This defines what I call anchoring motivations. Specifically, waste-pickers usually anchor themselves in the idea of taking care of their offspring. Sometimes, this idea is understood in terms of taking care of them directly (i. e., feeding or taking care of the sick), others indirectly (i.e., “my family/child is the reason why I work”). Moreover, this motive gives recyclers enough confidence to keep going on (that is, trusting the imperfect support system they have built for themselves). Recyclers in the three empirical support system types identified show anchoring of motivations. This applies even to the last one, the so-called failed team: “I neglected my work and I come back now after a while… I always celebrated a birthday for all my kids. . .  So, now that Christmas’ coming, I am fully into work to give him a good Christmas.”

Anchoring motivations is present in people of all ages (showing in a different form in those people who don’t have children) and in both sexes. It is present in those who collect and those who care, and in recyclers with less and more demanding tasks alike. Apparently, if caring of another family member who’s not a child is a priority, the offspring is still the motivation. It can be argued that it even creates the original need of many parents to help their grown-up children.

This universality gives this behavior a norm-like nature, and the external compliance to the norm seems to be an indicative of social desirability for recyclers. If those strong enough to provide decide not to work hard while their family face poverty or hunger, they face sanctions, like family conflicts that start around demands from fathers to jobless sons. And, on the contrary, if families center around the caring of children, even when they don’t have the economic or human resources to do so, they receive the help of other members in the family or even community members.

Furthermore, recyclers and recycler families (though this is a strictly individual behavior) use anchoring motivations to socially distinguish themselves. Interviewees mentioned a wide range of objectives: to move to an apartment to give comfort for their children, to buy Christmas presents for a child, to save money and go visit a far-away daughter, not to involve kids in the hardest work tasks to let them study, etc. Note that every one of these desires potentially informs different actions of money earning, saving, and spending, and that making money by urban waste-picking is a hard and even dangerous job.

Resolving pains

While focusing in family economy, support systems create non-economic consequences in families, like the concern for child-abuse and conflicts between helper and helped families. Recycler families are not far from constantly generated pain. Resolving pains appeared rapidly at the open coding stage, first conceptualized as “enduring” and “making others put up the suffering.” One interviewee saw this as an individual experience (“each one carries their own pains”). While this is true, pain seems to require the existence of trustable support systems to be relieved. However, the only stable property of support systems is the individual anchoring of motivations. Thus, it seems very likely that the pain at a family level remains invisible until some or various family members make it evident.

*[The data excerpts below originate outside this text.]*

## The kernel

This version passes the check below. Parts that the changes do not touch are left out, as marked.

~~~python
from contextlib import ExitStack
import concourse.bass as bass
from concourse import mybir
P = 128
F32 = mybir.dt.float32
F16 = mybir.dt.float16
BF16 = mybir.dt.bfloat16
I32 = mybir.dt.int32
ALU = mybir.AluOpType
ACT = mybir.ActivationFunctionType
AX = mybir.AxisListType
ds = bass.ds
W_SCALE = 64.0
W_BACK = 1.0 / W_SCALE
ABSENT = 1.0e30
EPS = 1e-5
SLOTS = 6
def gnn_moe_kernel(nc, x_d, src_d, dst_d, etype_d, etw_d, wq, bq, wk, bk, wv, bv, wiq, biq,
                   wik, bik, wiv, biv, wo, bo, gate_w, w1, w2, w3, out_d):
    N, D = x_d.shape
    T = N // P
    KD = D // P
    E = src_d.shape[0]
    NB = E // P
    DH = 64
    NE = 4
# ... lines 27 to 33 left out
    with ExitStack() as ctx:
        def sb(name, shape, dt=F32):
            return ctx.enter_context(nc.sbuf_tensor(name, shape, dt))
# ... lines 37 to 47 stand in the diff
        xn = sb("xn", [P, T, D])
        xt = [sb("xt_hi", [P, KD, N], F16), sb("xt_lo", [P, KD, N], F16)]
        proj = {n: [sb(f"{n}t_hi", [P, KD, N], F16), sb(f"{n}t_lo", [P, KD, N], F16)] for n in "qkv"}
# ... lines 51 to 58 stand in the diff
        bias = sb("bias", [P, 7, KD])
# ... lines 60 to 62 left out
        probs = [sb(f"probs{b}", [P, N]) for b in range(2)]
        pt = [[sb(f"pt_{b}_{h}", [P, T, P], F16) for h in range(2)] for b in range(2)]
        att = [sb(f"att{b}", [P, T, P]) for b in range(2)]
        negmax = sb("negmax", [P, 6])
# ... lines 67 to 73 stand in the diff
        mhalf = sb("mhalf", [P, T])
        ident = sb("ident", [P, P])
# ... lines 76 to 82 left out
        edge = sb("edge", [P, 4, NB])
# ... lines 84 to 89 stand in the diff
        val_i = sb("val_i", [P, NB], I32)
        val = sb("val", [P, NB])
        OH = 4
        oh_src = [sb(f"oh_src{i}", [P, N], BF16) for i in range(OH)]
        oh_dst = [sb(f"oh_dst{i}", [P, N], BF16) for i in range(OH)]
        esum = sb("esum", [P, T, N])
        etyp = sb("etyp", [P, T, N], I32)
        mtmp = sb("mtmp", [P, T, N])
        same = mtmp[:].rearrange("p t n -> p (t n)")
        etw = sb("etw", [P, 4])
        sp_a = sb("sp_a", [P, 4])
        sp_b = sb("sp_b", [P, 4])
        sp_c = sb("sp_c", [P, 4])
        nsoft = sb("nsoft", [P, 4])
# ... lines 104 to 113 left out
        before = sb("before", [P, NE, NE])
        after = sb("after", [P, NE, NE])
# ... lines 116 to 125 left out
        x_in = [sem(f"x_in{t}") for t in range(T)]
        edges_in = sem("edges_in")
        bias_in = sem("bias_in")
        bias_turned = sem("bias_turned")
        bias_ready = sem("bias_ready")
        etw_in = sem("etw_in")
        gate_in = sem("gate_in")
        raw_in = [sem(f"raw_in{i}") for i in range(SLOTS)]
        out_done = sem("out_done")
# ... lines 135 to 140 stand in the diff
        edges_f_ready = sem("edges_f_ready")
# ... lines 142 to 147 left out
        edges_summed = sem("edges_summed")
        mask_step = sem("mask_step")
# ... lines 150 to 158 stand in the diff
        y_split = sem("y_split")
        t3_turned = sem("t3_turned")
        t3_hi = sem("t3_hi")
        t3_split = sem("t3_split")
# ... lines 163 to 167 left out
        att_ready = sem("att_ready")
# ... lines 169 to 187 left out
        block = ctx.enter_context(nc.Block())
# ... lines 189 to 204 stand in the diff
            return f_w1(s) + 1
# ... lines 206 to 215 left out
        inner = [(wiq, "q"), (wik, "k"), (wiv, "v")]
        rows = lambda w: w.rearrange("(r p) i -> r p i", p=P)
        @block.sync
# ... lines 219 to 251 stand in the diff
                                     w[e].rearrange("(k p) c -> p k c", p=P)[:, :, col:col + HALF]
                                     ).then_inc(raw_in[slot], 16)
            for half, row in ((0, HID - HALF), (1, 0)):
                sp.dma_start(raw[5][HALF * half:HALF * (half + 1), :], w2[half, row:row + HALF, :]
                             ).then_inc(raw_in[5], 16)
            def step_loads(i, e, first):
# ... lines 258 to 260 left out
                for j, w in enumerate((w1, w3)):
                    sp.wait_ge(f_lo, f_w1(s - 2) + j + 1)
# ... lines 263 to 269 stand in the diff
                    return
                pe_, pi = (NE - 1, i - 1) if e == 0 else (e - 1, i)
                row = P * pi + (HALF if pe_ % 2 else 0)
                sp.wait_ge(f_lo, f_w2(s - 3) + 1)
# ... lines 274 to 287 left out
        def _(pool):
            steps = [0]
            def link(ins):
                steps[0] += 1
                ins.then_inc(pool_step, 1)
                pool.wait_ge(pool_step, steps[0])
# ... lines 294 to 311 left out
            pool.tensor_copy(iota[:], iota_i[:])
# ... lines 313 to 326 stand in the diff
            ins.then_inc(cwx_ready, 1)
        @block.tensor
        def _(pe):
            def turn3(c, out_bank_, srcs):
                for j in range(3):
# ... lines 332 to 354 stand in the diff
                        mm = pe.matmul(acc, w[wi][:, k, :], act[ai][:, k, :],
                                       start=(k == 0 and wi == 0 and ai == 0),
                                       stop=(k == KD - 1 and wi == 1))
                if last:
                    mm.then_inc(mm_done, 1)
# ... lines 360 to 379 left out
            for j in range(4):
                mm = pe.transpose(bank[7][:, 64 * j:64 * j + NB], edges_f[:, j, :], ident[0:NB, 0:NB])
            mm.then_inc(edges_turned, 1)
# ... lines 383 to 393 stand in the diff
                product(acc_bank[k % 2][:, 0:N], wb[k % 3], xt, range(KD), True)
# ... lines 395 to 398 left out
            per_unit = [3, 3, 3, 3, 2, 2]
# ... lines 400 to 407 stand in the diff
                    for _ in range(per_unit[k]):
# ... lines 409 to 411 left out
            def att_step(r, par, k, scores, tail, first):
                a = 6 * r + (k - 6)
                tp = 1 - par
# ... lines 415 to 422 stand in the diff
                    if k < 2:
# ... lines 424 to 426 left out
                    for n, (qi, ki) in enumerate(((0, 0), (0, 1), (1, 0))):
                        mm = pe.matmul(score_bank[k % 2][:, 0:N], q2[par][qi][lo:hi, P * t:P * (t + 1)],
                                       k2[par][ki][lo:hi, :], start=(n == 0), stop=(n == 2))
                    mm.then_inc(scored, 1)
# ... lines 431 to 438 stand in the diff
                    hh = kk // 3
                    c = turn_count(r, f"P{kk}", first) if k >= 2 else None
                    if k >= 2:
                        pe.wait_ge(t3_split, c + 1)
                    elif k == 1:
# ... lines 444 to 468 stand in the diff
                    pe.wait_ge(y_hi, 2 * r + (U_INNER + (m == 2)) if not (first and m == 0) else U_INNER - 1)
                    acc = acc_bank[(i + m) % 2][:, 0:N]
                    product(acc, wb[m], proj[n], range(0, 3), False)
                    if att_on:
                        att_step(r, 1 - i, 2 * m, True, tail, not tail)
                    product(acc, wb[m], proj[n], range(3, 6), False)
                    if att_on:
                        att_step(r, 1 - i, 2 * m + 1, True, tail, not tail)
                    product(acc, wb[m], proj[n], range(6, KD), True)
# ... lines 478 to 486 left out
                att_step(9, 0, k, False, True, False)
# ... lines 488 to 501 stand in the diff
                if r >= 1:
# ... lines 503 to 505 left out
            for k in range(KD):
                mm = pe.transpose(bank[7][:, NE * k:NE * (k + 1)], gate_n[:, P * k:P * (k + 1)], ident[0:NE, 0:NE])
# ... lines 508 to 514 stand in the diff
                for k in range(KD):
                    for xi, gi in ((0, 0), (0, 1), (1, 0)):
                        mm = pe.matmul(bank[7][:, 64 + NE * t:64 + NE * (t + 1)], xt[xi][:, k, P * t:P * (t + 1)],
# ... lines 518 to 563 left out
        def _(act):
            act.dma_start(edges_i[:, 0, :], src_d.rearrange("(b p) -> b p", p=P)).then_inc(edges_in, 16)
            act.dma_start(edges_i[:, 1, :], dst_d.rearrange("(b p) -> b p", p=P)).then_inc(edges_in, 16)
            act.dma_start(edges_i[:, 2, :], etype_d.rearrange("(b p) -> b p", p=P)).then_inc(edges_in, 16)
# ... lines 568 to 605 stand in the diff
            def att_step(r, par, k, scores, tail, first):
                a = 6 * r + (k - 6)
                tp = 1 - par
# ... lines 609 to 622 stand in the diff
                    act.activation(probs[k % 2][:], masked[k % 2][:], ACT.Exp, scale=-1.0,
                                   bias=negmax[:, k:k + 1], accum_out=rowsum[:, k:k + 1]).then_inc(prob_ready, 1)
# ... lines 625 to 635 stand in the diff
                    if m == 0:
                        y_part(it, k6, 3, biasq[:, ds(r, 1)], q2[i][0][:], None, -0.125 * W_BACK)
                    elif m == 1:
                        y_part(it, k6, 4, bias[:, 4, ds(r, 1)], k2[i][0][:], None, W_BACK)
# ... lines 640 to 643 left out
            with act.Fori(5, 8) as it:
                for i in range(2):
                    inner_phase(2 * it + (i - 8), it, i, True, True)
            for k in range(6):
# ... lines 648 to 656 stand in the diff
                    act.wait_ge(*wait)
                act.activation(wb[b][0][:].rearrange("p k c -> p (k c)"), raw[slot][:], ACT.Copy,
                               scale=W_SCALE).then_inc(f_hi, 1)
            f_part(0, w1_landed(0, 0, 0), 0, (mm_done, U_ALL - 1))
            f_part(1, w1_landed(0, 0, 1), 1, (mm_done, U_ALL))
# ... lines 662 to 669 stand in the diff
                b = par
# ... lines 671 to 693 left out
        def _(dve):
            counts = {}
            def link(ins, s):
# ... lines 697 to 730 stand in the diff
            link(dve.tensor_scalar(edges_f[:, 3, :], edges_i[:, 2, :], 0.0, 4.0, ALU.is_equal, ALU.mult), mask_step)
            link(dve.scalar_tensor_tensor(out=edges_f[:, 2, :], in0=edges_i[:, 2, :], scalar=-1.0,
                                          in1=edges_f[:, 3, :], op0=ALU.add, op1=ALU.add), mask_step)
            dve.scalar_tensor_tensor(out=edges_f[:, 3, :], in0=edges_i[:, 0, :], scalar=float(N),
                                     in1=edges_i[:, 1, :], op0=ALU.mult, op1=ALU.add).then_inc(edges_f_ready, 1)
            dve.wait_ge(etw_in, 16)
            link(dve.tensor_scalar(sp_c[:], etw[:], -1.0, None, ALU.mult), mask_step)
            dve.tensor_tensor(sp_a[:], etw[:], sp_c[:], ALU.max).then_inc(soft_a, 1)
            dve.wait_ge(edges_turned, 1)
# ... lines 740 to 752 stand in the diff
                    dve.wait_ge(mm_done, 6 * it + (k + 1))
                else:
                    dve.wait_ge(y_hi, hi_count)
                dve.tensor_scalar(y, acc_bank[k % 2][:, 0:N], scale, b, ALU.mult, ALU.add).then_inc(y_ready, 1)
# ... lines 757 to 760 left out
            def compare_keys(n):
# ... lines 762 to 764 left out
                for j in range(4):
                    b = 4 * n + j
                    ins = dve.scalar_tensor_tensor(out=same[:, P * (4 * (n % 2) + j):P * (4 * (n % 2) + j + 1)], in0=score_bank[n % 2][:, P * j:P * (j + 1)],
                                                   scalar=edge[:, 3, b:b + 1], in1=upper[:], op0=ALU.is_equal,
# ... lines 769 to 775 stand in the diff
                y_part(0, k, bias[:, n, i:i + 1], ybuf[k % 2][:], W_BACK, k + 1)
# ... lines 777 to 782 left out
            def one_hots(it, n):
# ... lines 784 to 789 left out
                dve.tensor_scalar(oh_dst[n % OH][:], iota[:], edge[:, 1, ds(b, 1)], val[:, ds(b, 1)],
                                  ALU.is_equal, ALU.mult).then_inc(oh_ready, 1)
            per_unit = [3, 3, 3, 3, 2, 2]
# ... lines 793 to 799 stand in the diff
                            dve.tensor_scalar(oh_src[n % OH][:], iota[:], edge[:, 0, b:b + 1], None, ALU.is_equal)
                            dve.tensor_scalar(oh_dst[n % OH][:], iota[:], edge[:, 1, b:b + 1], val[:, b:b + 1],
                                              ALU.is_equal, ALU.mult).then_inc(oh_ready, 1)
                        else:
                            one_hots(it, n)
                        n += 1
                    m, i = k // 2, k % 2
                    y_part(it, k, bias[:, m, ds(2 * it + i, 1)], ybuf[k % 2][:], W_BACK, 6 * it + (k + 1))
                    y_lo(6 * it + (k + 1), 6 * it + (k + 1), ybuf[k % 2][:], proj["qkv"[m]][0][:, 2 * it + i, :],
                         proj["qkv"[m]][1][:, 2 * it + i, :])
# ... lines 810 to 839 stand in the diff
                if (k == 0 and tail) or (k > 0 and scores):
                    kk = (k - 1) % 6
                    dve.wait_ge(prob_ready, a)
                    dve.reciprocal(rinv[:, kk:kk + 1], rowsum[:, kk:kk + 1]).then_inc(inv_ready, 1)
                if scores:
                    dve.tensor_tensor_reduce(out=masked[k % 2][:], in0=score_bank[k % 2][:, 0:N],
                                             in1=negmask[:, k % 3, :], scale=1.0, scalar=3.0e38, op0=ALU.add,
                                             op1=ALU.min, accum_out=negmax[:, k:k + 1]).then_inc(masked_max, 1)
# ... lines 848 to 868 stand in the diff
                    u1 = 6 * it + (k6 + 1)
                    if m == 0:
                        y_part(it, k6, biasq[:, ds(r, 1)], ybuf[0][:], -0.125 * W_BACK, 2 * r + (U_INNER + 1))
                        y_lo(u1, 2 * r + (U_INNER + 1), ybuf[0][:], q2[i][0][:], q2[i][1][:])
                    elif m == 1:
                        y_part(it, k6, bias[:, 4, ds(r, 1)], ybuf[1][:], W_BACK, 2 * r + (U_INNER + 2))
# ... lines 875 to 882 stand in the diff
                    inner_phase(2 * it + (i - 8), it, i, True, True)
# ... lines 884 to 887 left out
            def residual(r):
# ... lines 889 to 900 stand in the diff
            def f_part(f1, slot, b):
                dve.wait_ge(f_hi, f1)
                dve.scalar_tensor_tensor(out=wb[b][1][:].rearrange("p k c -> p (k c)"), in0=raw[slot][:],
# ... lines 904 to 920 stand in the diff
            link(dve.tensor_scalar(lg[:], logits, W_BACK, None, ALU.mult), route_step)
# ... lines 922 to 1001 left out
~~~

I propose that resolving pains and managing support systems are the two sides of the coin of close relationship resourcing. All families tolerate some degree of pain. From the available data, it is possible to see that families at different levels of pain correlate with the effectiveness of their support systems. In other words, the variability in the different forms of pain seems to be explained by the different levels of effectiveness of adjusting support systems (as shown, e. g., by the “good,” “imbalanced,” and “failed” team types). Imbalanced systems and families with unfulfilled necessities usually experience family conflicts and violence. And the major part of families doesn’t make “good” systems.

Resolving pains indicates two distinct codes that relate to specific system adjusting strategies: tolerating dependency and negotiating against deviance. The first accounts for the tension of co-dependence and setting limits within and between families. Alternatively, negotiating deviance indicates the switching of certain social norms regarding work and family life during the family mobility process. In both cases, there are pain accumulation and releasing moments, but they are better resolved in the second one.

While tolerating dependency refers to the everyday tension in recycler families, negotiating against deviance accounts for a rather long-term change. Thus, it is normal to see one as a more adequately resolving pattern. But this is not the case. In fact, the patterns of creating and suffering pain unites both concepts, and recyclers try to resolve all pain as part of their survival process. In other words, resolving pains is never a perfectly accomplished cycle.

Tolerating dependency

Recycler form dependency bonds to be able to survive, both with trash and other family members. Through tolerating boundaries, recyclers manage the daily pain generated by the work tasks, encouraged by their anchored motivations. This toleration softens the suffering, while making the family receive some of it, but they are always inconclusive, because they still let pain to be generated.

Tolerating within-home dependency. The support system created by recyclers and their families has a stage. While collection happens at the street, the storage and sorting of collected materials usually takes place at home. It is a moment of interaction between collectors, carers, and cared members of a same family. They can’t storage outside their houses because it is illegal, and the municipality agents often surveil their entrances. Many stories of disappeared bikes and conflicts with other community members confirm they can’t do it even informally.

For these reasons, recyclers cannot be completely separated from the garbage at home. They even look for supplies in it. In other words, they become co-dependent with the trash.

Thanks god, the school pants, shoes, and shirts are presented to me, and my son is studying wearing that. . . . For example, everything I wear is what I found recycling. Everything my kids and my wife wear, I found recycling. It’s just I don’t get enough money! It isn’t enough for anything, just for eating, no more than surviving.

But accumulating waste in home carries some risks, sharp and toxic materials among the first. Furthermore, toxicological evidence confirmed that these risks are particularly worrisome among this population. Despite this, recyclers recognize the consequences and they mainly point towards the risks for their children. They can’t get rid of the materials once and for all, but they can learn how to negotiate with the risk in order to protect others. They need to learn how to live in contact with garbage in a small work space.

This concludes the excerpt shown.